I love catching smallmouth bass, but I hate the way they abandon me in the middle of a Bassmaster Elite Series tournament.
The smallies threw me a nasty sinker at the St. Lawrence River and at Cayuga Lake the following week.
The love side of my affair with smallmouth bass began when I was a youngster. I grew up fishing highland reservoirs in the mountains of western North Carolina. These lakes have smallmouth in them, but not enough that you can target them. I would catch one every so often while casting for largemouth bass.
I caught my biggest smallmouth in North Carolina on a Pop-R when I was 10 or 11 years old. It weighed 6 pounds, 4 ounces. I had a lot of love for the brown ones that day.
What I learned about smallmouth while growing up is that they are nomadic creatures that roam around a lot.
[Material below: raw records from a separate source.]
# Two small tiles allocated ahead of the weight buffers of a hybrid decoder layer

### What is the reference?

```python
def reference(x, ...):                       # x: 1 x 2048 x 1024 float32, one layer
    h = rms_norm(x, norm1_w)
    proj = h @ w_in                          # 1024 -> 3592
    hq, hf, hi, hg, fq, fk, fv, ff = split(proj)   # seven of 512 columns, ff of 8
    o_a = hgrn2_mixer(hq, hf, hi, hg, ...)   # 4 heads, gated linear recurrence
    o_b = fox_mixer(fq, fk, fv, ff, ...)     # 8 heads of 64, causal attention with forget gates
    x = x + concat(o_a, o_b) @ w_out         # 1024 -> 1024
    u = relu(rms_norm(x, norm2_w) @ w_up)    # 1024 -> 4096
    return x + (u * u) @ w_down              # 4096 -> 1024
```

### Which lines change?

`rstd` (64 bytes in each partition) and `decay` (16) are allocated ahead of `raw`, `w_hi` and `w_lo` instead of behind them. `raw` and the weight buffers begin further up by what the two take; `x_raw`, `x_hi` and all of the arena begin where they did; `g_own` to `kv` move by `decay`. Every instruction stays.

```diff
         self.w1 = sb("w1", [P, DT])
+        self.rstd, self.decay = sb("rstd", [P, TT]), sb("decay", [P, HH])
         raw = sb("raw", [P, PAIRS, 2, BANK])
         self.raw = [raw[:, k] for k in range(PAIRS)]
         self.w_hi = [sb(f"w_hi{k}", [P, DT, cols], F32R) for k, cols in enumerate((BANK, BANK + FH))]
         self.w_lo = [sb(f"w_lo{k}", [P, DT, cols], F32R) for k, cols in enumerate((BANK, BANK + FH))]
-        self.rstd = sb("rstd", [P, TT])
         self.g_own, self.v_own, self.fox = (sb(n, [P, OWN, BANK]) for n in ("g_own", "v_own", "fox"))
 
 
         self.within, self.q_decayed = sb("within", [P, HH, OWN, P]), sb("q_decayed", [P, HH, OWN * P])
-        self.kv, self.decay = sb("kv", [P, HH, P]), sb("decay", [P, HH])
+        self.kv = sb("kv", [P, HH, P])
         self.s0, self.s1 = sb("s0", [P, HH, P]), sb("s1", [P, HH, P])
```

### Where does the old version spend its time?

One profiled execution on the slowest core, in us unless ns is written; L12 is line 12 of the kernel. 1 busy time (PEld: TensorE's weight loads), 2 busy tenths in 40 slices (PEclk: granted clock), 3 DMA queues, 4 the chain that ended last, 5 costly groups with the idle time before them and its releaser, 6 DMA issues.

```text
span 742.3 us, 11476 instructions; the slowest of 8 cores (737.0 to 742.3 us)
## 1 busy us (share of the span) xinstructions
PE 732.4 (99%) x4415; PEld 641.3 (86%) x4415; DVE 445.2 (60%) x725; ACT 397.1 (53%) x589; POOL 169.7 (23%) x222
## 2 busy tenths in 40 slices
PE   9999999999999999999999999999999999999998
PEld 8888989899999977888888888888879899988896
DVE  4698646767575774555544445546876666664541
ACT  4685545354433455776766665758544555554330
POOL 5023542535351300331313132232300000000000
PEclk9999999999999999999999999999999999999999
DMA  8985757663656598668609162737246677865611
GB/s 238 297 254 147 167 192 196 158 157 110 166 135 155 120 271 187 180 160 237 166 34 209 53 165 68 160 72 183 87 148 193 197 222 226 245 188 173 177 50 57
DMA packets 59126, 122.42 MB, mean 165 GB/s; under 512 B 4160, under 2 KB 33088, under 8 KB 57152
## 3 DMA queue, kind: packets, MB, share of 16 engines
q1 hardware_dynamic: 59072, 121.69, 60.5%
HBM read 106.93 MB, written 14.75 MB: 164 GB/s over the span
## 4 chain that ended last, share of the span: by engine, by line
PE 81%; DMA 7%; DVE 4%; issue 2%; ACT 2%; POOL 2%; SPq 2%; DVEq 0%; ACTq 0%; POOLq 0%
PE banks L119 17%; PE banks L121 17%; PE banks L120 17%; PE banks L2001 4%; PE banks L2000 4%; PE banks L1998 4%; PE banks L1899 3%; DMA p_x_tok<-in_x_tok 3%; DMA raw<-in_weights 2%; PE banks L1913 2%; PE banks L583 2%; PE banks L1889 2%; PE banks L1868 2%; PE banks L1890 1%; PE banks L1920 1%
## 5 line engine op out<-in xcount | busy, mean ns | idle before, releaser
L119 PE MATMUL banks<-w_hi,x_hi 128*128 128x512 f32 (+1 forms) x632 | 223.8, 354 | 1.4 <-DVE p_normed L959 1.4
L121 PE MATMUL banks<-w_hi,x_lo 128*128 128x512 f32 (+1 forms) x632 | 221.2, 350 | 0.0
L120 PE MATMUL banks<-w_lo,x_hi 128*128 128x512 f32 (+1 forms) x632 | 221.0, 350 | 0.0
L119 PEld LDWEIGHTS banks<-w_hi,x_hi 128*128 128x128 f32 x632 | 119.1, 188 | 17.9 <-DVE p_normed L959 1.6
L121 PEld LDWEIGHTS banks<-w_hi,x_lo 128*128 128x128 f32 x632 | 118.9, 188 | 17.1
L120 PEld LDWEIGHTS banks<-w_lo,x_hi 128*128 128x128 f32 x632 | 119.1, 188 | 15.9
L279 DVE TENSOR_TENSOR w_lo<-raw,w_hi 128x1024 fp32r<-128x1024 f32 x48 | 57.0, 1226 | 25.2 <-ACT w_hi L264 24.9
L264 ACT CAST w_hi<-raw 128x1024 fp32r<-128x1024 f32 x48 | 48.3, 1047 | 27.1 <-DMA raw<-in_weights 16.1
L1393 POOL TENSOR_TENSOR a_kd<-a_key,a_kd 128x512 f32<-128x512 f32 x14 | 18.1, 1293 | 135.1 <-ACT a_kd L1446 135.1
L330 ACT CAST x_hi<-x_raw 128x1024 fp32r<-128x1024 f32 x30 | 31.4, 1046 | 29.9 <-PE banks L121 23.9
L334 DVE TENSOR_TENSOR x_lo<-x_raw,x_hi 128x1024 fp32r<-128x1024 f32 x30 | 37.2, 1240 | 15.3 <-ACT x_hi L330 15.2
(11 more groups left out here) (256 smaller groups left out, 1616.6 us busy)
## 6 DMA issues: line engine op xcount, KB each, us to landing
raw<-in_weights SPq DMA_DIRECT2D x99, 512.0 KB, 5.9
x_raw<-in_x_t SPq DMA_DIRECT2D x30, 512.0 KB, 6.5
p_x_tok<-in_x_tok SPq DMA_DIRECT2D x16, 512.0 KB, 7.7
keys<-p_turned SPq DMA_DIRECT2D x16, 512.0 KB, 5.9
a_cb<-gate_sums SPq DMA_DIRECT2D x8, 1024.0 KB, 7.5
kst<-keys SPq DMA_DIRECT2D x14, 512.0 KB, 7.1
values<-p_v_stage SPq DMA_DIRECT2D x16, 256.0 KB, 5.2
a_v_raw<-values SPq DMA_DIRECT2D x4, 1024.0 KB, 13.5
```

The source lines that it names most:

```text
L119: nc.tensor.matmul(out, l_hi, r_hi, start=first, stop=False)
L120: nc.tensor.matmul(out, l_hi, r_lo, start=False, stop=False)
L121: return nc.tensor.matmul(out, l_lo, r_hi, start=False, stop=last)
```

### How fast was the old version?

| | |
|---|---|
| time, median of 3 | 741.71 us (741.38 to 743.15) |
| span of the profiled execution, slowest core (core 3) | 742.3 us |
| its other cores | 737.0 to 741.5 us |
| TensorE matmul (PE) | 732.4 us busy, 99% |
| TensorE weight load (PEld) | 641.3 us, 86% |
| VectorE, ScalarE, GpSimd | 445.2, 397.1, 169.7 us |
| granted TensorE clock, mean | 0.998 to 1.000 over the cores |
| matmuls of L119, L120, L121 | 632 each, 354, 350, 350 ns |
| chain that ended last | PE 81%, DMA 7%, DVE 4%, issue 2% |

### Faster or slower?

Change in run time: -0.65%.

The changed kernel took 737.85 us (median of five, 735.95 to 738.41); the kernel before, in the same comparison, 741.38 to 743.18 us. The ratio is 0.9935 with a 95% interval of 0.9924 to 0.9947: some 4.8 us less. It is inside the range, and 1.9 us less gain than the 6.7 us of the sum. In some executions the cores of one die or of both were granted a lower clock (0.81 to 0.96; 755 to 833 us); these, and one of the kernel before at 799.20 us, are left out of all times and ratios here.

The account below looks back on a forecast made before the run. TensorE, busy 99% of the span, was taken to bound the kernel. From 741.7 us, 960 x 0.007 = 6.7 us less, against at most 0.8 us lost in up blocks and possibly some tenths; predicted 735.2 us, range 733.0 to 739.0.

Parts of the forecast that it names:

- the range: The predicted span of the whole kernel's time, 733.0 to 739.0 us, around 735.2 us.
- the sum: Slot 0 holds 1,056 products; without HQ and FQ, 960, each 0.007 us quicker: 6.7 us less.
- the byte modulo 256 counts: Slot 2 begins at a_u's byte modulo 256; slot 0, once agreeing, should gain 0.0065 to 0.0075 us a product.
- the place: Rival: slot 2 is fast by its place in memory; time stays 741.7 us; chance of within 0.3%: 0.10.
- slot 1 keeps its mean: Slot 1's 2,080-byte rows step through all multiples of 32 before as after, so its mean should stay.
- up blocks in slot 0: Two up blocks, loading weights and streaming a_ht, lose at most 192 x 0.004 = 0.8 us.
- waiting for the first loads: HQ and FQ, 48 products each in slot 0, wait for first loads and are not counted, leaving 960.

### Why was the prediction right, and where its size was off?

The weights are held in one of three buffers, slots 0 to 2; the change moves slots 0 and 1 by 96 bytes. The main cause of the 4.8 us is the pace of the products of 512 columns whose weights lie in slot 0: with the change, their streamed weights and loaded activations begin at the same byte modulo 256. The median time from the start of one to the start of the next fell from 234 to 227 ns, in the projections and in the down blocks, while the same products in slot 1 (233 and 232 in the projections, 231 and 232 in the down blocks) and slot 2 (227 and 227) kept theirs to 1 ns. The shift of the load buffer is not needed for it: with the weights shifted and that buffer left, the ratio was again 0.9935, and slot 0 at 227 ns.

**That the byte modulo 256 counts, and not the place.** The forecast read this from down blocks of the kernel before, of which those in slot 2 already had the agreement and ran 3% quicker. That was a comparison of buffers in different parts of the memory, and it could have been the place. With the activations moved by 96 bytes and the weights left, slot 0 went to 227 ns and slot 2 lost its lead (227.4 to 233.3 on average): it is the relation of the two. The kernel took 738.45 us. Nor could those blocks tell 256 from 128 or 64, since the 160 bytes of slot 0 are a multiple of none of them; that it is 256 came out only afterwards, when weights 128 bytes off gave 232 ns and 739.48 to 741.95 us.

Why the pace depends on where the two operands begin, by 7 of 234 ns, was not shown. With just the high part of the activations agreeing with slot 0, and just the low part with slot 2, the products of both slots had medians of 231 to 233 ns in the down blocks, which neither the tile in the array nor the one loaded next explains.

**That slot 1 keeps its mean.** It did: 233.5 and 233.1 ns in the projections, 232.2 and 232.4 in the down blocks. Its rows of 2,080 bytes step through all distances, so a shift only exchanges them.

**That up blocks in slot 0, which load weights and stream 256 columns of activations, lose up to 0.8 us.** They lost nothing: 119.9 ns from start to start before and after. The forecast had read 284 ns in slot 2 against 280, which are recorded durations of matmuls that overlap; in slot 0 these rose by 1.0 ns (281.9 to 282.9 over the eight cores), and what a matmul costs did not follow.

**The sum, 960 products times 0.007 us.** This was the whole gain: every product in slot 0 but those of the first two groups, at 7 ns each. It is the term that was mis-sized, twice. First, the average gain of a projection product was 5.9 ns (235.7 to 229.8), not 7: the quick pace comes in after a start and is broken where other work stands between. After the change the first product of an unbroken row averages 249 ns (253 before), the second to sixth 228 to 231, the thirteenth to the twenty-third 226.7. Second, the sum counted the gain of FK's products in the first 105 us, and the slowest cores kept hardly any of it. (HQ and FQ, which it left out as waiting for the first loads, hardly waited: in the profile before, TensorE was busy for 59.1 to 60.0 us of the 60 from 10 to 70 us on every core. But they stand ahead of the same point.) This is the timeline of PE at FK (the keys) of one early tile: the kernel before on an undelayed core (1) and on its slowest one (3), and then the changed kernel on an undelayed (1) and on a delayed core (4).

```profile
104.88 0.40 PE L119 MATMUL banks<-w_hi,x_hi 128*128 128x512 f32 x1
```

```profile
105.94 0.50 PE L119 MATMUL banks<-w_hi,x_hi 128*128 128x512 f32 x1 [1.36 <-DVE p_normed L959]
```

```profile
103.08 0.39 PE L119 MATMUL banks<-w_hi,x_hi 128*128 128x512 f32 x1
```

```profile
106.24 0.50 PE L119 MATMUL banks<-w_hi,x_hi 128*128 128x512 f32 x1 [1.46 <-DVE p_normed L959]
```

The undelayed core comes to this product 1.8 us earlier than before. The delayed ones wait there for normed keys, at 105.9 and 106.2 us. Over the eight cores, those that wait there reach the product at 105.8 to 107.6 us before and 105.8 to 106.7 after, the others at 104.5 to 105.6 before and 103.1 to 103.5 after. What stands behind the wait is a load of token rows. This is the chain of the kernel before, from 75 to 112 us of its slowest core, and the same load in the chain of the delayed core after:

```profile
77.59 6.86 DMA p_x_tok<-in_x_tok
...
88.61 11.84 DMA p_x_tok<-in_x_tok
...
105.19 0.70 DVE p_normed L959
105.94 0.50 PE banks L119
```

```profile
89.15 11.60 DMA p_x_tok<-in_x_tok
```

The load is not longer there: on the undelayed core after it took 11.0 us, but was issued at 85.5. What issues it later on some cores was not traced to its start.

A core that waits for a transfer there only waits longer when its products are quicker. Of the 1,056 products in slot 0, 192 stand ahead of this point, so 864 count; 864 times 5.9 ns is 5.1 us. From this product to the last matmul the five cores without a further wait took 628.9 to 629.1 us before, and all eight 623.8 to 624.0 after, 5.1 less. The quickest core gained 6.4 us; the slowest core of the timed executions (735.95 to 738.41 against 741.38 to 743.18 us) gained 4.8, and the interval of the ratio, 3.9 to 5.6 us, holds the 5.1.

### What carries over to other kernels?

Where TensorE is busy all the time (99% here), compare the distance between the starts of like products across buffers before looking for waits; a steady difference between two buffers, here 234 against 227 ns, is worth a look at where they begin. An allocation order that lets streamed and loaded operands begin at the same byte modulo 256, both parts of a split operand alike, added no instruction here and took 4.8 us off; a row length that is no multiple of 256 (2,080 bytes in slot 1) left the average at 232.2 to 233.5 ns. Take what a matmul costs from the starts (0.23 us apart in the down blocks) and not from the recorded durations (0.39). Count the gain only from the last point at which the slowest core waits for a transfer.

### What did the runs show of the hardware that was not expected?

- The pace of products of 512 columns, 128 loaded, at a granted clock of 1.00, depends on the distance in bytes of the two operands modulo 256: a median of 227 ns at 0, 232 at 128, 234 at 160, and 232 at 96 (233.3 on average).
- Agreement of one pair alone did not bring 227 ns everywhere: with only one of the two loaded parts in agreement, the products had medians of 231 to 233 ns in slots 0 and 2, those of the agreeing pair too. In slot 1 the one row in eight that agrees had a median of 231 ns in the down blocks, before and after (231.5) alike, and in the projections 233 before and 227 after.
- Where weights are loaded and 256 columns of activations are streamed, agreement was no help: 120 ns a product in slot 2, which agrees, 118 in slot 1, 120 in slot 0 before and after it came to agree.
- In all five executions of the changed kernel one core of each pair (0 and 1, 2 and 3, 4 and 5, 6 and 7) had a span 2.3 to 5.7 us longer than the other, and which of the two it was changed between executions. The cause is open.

In that sense they remind me of spotted bass. Both species are baitfish oriented and follow their food source. They can be here one day and gone the next.
I learned how to fish specifically for northern smallmouth bass at Oneida Lake and Lake Champlain while competing in the Bassmaster Northern Opens. The tube and drop shot are my main smallmouth getters. Jerkbaits also play for me.
I had an awesome day drop shotting 25 to 35 feet deep on the first day of this year’s St. Lawrence Elite tournament. I sacked almost 22 pounds, which is the best I’ve ever done with smallmouth. I sure loved them that day.
I was fishing a section of the river where there was a group of islands. It wasn’t overrun with other anglers, and I thought I had the bass figured out. I went back there the second day full of confidence. I should have known better.
At 2 p.m. I only had a pair of 2-pound smallmouth in my livewell. I went into a mad scrambling mode and managed to sack 16 pounds before my time was up. I wasn’t so fond of smallmouth bass that day.
Thanks to my good catch the first day, I made the cut for Day 3. I went back to the same area not sure of what to expect. Had the bass moved out the second day, or were they just not feeding? I had an easier time getting bit, but only caught about 17 pounds. I have no idea what happened to the big ones.
However, I did finish 30-something, so it turned out to be a decent event for me. By the way, the St. Lawrence is a spectacular place to fish. The water is so clear there you can see the bottom 25 feet deep in some places.
I couldn’t figure out the big largemouth the following week at Cayuga, but I was catching some really nice smallmouth in practice by fishing a drop shot 25 to 30 feet deep. On the first day of the tournament I had almost 20 pounds of smallies in my livewell by 10 a.m. I had a blast battling them on a light ALX spinning rod and 8-pound P-Line fluorocarbon. I was back in love with the brown ones again.
I left the smallmouth to fish for largemouth after that. I caught some green ones, but nothing big enough to cull. I was feeling good on the second day as I boated back to my smallmouth hole. Again, I should have known better.
At 10 a.m. I only had two smallmouth in my livewell. They were good ones, a 3-pounder and a 4-pounder, but the rest of them had, apparently, vanished. My affection for the brown ones vanished with them. I switched gears and tried fishing for largemouth, but it just wasn’t meant to be.